Soziale Medien eignen sich wegen der großen Reichweite und Aktualität hervorragend, um insbesondere Jugendliche anzusprechen, wie Glaser weiter sagte. Dabei bedienten sich salafistische Werbetrommler oft Symbolen, die junge Menschen aus ihrer Alltagswelt kennen. Sie verweben westliche Filme, Musik, Computerspiele oder Marken geschickt mit radikalislamischen Elementen und "actionreichen" Kriegsbildern, dass dadurch eine Art "Pop-Dschihad" vermittelt werde. So gelinge es, Jugendlichen "die Tür zum Islamismus" zu öffnen. Die Macher setzten ihre meist sehr simplen Botschaften dabei "mit erschreckender Professionalität" in Szene, sagte Glaser.
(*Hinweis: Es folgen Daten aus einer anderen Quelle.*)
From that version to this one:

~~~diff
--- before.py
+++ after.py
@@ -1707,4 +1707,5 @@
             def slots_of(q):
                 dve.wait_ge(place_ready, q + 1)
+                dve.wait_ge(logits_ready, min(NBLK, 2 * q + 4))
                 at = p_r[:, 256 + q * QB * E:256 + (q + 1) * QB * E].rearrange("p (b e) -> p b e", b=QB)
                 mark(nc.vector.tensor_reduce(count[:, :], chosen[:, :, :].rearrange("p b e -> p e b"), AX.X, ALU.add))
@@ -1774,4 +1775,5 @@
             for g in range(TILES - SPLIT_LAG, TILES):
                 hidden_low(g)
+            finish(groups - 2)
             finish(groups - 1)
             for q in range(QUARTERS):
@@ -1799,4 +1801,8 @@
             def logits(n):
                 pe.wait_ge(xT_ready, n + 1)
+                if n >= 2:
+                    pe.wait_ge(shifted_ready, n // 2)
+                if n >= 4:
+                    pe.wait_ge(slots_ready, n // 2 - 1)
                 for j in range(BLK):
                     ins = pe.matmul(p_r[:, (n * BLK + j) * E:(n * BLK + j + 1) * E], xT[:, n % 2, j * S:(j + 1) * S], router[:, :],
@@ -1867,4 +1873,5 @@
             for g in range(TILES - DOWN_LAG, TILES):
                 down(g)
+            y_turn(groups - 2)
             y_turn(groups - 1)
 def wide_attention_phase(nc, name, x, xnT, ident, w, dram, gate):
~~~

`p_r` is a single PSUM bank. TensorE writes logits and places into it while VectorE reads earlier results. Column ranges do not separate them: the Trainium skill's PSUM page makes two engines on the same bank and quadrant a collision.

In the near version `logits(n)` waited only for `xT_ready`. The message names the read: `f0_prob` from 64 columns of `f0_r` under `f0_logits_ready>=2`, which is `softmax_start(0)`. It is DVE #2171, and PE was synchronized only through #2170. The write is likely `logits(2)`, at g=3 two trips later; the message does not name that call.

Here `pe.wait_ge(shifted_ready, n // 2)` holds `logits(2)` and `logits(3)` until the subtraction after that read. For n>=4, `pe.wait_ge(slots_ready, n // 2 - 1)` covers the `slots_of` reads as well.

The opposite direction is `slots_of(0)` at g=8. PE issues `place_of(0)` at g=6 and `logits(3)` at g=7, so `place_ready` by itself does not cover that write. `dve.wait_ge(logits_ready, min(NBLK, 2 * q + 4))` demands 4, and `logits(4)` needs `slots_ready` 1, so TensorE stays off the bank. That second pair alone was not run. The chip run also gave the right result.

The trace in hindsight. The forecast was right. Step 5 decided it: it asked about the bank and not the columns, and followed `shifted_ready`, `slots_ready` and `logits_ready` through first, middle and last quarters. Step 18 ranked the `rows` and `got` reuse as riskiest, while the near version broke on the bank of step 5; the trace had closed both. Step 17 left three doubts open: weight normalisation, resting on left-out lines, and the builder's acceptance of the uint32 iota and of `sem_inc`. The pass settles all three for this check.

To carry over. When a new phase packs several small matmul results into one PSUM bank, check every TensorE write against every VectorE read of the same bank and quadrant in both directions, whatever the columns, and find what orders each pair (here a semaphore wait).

So würden beispielsweise die Namen bekannter Rap-Musiker oder anderer Popkultur-Phänomene in Videobotschaften eingefügt, die zur Teilnahme am "heiligen Krieg" einladen. Dadurch würden Internetnutzer, die eigentlich etwas ganz anderes gesucht hätten, zu Inhalten der Islamisten weitergeleitet - und blieben dort nicht selten hängen. Der bewaffnete Kampf werde dabei als romantisches Abenteuer verklärt, Attentäter würden als gerechte Märtyrer verherrlicht, sagte Glaser. Haupterzählstrang sei die Behauptung, "der Westen" führe weltweit Krieg gegen "den Islam", wobei gezielt Empathie und Gerechtigkeitsgefühle junger Zuschauer angesprochen würden.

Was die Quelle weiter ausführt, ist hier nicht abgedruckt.